Standing at the entrance to the lecture theatre, with the river of ants just above his head, Jonah was reminded of a scene from the film
Close Encounters of the Third Kind
. The nest resembled a mountain: a pile of leaf litter and humus, rising several metres from a huge glass tank that took up most of the stage.

‘How many of them are there?’ Jonah asked.

‘It’s hard to say, eight million or so. As many as live in London.’

‘What are you hoping to learn?’ Jonah asked.

His father’s fingers tightened around his bicep. ‘On the face of it, we’re trying to study their reproductive cycle.’

‘But in fact?’

His father pointed across the aisle to the nearest row of seats. ‘Sit down.’

They sat side by side and contemplated the teeming mound.

‘It’s a city,’ explained Joseph Said. ‘A mega-city. It’s no less artificial or volatile than any other city. London. New York. Bombay. Here in captivity, with its population prevented from escape, it resembles a city under siege. I’ve christened it Gaza City.’

‘Is this a protest?’ Jonah asked gently.

‘Not really.’

‘But you’re making a point?’

His father smiled ruefully and patted Jonah on the knee. ‘The truth is I find their mindlessness comforting.’

It was too painful, and Jonah turned away to stare at the far wall. It wasn’t fair.

‘We lifted this nest from a remote corner of Venezuela, where stunning flat-topped mountains called
tepuis
rise out of the forest. It’s an ecologically pristine environment. And it’s doomed. Their flat tops mean that the animals have nowhere colder to climb to if the temperature rises. Darwin’s dice have rolled badly for the planet, I think.’

He paused.

‘Come to my office,’ he said abruptly, and got to his feet. ‘Let’s sit and have a coffee. You can do your mother’s bidding.’

Jonah followed him back down the corridor to his office with its view of the grounds. He looked around, searching for familiar items. He spotted the narghile pipe on the top of a bookcase and on the wall the framed deeds to the family home in Bethlehem, where his father had been born and which Jonah had never seen. The house was now occupied by an Israeli family that his father had been conducting good-humoured correspondence with for several decades. His father pulled a bag of coffee out of a drawer and ducked out into the corridor to fill his dented aluminium coffee pot with water. A familiar ritual.

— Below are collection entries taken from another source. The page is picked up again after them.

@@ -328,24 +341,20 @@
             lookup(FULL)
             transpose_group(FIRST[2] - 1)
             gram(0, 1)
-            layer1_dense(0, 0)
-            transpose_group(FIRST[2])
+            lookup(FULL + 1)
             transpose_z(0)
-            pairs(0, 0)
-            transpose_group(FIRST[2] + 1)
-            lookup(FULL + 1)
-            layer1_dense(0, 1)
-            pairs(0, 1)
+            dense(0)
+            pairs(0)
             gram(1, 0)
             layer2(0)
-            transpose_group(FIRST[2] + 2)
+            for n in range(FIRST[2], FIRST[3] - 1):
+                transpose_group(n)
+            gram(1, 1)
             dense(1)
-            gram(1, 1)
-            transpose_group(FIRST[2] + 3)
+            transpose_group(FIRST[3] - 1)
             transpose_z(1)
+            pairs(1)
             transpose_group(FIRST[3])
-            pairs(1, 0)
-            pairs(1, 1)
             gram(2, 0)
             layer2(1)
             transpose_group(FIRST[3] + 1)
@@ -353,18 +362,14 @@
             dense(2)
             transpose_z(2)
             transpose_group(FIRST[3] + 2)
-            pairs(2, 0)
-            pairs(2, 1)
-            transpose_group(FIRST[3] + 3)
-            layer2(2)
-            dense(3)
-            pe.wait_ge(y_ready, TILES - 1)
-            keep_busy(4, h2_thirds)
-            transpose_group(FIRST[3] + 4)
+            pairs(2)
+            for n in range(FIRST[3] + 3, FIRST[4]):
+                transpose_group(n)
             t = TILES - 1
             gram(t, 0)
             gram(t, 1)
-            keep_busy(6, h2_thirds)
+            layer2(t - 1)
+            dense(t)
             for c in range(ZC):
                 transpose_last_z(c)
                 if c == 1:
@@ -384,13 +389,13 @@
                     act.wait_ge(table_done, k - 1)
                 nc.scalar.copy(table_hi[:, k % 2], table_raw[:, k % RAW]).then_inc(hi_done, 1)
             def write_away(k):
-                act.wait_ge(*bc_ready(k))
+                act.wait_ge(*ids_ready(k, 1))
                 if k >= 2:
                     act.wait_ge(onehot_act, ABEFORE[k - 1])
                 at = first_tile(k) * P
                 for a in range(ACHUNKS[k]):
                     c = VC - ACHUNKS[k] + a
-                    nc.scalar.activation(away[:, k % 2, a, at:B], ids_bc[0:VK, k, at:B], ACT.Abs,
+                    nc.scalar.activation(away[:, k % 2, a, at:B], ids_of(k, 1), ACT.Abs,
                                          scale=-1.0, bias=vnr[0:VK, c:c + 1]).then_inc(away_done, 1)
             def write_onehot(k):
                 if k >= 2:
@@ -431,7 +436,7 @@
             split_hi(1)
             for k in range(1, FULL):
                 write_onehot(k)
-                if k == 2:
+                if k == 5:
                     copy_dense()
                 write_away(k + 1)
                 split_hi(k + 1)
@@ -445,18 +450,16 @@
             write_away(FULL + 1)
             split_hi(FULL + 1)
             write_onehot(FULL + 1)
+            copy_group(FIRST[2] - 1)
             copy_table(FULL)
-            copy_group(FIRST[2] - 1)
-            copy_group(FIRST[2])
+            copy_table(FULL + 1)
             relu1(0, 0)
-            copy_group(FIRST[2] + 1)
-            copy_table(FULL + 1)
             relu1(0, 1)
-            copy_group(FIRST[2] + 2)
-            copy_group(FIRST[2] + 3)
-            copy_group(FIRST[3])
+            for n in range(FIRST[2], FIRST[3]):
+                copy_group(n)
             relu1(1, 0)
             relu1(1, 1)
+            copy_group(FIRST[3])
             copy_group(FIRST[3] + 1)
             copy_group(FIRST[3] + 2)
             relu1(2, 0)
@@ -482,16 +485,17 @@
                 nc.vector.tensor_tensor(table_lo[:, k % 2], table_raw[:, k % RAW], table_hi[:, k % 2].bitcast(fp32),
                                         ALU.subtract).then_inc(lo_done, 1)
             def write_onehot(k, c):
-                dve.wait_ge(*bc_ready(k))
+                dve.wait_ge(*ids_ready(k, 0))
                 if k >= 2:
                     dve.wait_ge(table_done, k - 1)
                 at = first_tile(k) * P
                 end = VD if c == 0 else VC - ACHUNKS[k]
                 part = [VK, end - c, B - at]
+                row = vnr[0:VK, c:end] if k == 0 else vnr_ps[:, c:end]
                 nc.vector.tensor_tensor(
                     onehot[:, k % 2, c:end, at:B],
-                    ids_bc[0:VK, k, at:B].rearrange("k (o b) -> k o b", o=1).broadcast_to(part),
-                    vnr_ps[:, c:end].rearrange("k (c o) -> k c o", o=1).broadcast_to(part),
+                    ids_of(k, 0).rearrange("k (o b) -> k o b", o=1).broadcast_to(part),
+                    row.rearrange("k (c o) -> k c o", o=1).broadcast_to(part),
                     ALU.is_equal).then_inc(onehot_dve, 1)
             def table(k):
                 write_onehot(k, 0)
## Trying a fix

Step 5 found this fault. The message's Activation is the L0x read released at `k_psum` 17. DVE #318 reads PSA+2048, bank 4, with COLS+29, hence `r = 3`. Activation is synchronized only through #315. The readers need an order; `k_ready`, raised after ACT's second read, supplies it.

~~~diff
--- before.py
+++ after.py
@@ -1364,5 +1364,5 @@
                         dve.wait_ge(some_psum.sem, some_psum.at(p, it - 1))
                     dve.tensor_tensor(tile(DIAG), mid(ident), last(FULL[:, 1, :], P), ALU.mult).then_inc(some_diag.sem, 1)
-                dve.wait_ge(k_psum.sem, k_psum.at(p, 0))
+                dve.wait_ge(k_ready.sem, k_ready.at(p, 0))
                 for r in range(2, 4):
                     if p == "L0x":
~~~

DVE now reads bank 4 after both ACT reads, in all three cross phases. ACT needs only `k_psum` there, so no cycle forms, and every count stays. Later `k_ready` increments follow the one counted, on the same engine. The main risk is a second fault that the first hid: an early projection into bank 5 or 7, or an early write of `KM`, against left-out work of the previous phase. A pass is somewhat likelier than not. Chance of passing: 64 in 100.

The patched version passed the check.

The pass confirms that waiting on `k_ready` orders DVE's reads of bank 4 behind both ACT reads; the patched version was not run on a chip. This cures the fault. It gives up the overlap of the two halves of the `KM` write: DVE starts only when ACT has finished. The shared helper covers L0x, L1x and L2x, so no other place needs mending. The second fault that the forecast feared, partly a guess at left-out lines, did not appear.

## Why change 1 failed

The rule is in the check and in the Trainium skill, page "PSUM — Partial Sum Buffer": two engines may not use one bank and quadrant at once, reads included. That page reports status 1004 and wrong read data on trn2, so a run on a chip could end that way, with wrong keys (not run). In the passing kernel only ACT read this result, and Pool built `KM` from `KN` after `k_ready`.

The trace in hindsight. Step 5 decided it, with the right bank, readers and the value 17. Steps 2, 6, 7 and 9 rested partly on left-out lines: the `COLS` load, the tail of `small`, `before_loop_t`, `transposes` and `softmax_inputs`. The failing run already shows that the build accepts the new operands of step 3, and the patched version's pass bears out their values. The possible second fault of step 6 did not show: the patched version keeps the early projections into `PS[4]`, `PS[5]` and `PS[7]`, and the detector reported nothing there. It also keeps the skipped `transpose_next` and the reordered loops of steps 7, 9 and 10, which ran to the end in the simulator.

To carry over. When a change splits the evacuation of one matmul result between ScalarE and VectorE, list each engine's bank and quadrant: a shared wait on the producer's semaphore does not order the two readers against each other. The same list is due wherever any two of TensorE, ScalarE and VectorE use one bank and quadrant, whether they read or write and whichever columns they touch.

‘Where have you been?’ he called out.

Jonah waited for him to return.

‘I was in Sierra Leone,’ Jonah told him, ‘and after that New York. I’m flying to Afghanistan tonight.’

‘Wherever there is trouble, that’s where you are,’ said his father, lighting the gas-ring stove he kept on a table beside his desk. He set the pot on the stove. ‘When are you going to tell your mother what you do?’

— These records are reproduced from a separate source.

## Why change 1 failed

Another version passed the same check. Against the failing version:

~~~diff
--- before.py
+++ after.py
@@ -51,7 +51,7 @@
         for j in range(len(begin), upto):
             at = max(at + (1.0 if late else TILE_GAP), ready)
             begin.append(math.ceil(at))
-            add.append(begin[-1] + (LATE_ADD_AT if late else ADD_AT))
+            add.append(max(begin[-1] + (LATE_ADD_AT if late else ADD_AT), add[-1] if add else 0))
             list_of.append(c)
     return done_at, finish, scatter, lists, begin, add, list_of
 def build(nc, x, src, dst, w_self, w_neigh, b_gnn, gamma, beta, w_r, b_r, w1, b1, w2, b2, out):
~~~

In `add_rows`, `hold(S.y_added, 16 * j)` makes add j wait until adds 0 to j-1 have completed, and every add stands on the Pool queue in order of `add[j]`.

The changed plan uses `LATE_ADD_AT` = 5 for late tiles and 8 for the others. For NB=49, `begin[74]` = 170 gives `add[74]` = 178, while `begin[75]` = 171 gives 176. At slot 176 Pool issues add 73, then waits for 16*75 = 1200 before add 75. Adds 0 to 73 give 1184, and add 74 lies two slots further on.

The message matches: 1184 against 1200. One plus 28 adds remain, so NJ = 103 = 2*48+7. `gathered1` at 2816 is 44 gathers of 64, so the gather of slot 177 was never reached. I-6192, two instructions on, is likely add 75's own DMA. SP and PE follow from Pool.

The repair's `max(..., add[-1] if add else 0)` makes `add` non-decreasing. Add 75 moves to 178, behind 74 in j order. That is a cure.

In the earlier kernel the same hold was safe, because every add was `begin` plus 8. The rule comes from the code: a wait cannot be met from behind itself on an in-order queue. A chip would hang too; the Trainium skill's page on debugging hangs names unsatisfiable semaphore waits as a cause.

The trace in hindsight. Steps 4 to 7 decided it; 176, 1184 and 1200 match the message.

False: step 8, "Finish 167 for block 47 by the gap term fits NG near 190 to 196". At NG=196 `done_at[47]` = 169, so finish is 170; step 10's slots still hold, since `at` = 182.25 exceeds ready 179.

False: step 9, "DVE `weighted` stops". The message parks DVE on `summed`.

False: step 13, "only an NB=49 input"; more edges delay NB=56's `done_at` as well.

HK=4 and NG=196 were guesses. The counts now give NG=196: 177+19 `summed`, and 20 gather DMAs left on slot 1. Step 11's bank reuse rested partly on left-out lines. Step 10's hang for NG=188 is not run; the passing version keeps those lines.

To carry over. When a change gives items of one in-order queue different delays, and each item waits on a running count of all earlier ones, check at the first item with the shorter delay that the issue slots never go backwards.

‘I’m not in any hurry,’ Jonah replied.

‘You should tell her what you do,’ his father said. ‘Soon I’m going to forget. Somebody in the family should know.’

This was how they communicated, in this particularly English way, by means of hint and pause, in which what was happening to his father was described by what was not said rather than what was. Funny, really, when you thought about it, given that neither of them was really English.